[Stored items from a collection]

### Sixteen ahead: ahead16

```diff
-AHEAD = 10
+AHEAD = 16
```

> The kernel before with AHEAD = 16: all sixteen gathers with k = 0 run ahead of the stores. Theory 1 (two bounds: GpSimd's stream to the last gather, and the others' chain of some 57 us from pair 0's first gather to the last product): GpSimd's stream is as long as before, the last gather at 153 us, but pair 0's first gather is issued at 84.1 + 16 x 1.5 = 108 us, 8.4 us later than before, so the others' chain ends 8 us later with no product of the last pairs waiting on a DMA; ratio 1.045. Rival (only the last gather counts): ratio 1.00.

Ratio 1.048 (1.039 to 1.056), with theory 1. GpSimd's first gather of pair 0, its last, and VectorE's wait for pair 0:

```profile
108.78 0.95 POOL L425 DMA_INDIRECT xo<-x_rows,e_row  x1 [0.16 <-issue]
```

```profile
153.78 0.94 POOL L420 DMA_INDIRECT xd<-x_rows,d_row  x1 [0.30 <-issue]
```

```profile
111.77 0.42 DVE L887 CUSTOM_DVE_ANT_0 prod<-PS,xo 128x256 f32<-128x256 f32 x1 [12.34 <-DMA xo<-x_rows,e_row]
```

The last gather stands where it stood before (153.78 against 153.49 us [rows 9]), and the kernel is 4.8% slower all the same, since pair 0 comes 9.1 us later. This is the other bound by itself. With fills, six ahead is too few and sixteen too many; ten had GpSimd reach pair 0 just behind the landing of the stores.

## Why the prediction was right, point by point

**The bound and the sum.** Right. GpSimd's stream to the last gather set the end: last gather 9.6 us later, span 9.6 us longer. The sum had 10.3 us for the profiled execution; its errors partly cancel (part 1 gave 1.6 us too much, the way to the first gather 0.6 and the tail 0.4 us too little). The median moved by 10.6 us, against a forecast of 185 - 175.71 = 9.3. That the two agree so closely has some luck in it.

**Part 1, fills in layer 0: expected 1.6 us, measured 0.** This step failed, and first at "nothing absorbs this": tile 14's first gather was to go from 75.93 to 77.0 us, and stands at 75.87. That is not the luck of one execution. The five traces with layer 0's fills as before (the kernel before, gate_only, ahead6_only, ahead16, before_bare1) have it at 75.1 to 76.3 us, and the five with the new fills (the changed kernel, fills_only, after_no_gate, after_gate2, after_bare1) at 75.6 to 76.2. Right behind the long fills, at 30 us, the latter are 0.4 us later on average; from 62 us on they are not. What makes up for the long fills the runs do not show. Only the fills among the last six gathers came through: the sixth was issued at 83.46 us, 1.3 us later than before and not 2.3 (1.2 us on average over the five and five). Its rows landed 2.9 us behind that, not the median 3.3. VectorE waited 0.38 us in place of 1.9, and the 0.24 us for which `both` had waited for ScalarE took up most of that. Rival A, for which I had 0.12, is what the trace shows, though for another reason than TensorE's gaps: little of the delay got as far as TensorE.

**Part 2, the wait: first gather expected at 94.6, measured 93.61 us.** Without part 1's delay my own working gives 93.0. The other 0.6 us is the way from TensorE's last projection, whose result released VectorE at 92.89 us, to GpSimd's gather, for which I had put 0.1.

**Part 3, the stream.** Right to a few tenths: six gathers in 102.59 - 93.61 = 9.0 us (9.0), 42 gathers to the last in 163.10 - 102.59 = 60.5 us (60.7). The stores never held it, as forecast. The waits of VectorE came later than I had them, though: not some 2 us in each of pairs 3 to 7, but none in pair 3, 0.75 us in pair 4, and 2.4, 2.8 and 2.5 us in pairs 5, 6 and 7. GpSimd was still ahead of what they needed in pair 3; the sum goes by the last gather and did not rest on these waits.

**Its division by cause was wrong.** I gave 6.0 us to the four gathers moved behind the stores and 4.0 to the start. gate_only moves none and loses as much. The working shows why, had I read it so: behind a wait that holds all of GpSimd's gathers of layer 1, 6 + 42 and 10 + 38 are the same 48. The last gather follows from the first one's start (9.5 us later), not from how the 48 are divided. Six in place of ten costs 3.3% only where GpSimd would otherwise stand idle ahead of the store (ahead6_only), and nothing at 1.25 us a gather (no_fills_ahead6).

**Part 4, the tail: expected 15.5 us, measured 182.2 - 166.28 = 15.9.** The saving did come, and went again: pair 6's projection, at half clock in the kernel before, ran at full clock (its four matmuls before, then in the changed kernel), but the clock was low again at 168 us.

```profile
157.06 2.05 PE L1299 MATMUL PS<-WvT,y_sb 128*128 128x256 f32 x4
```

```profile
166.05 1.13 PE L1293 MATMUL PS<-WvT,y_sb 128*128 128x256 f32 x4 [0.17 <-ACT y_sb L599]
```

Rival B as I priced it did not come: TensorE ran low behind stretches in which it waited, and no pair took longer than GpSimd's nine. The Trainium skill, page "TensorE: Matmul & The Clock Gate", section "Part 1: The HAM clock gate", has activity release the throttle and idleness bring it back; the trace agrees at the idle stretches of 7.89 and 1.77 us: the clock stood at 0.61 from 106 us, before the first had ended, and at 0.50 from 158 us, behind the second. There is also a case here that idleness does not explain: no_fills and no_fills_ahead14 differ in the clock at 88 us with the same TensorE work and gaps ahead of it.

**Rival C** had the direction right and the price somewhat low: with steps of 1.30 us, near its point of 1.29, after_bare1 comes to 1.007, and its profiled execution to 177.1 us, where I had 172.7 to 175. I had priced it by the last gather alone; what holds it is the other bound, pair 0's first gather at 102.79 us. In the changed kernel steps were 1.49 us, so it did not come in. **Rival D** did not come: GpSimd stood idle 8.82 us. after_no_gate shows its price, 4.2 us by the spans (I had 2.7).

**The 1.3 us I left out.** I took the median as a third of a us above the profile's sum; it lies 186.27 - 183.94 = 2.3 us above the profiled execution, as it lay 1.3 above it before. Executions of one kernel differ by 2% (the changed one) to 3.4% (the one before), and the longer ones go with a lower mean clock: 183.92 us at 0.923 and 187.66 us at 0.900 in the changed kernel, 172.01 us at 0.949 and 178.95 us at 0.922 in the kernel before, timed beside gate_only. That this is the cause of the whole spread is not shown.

__The task__. Among the lines of the data, find every one that holds "stream" and copy it.

__Output for this exercise__.
> The kernel before with AHEAD = 16: all sixteen gathers with k = 0 run ahead of the stores. Theory 1 (two bounds: GpSimd's stream to the last gather, and the others' chain of some 57 us from pair 0's first gather to the last product): GpSimd's stream is as long as before, the last gather at 153 us, but pair 0's first gather is issued at 84.1 + 16 x 1.5 = 108 us, 8.4 us later than before, so the others' chain ends 8 us later with no product of the last pairs waiting on a DMA; ratio 1.045. Rival (only the last gather counts): ratio 1.00.
**The bound and the sum.** Right. GpSimd's stream to the last gather set the end: last gather 9.6 us later, span 9.6 us longer. The sum had 10.3 us for the profiled execution; its errors partly cancel (part 1 gave 1.6 us too much, the way to the first gather 0.6 and the tail 0.4 us too little). The median moved by 10.6 us, against a forecast of 185 - 175.71 = 9.3. That the two agree so closely has some luck in it.
**Part 3, the stream.** Right to a few tenths: six gathers in 102.59 - 93.61 = 9.0 us (9.0), 42 gathers to the last in 163.10 - 102.59 = 60.5 us (60.7). The stores never held it, as forecast. The waits of VectorE came later than I had them, though: not some 2 us in each of pairs 3 to 7, but none in pair 3, 0.75 us in pair 4, and 2.4, 2.8 and 2.5 us in pairs 5, 6 and 7. GpSimd was still ahead of what they needed in pair 3; the sum goes by the last gather and did not rest on these waits.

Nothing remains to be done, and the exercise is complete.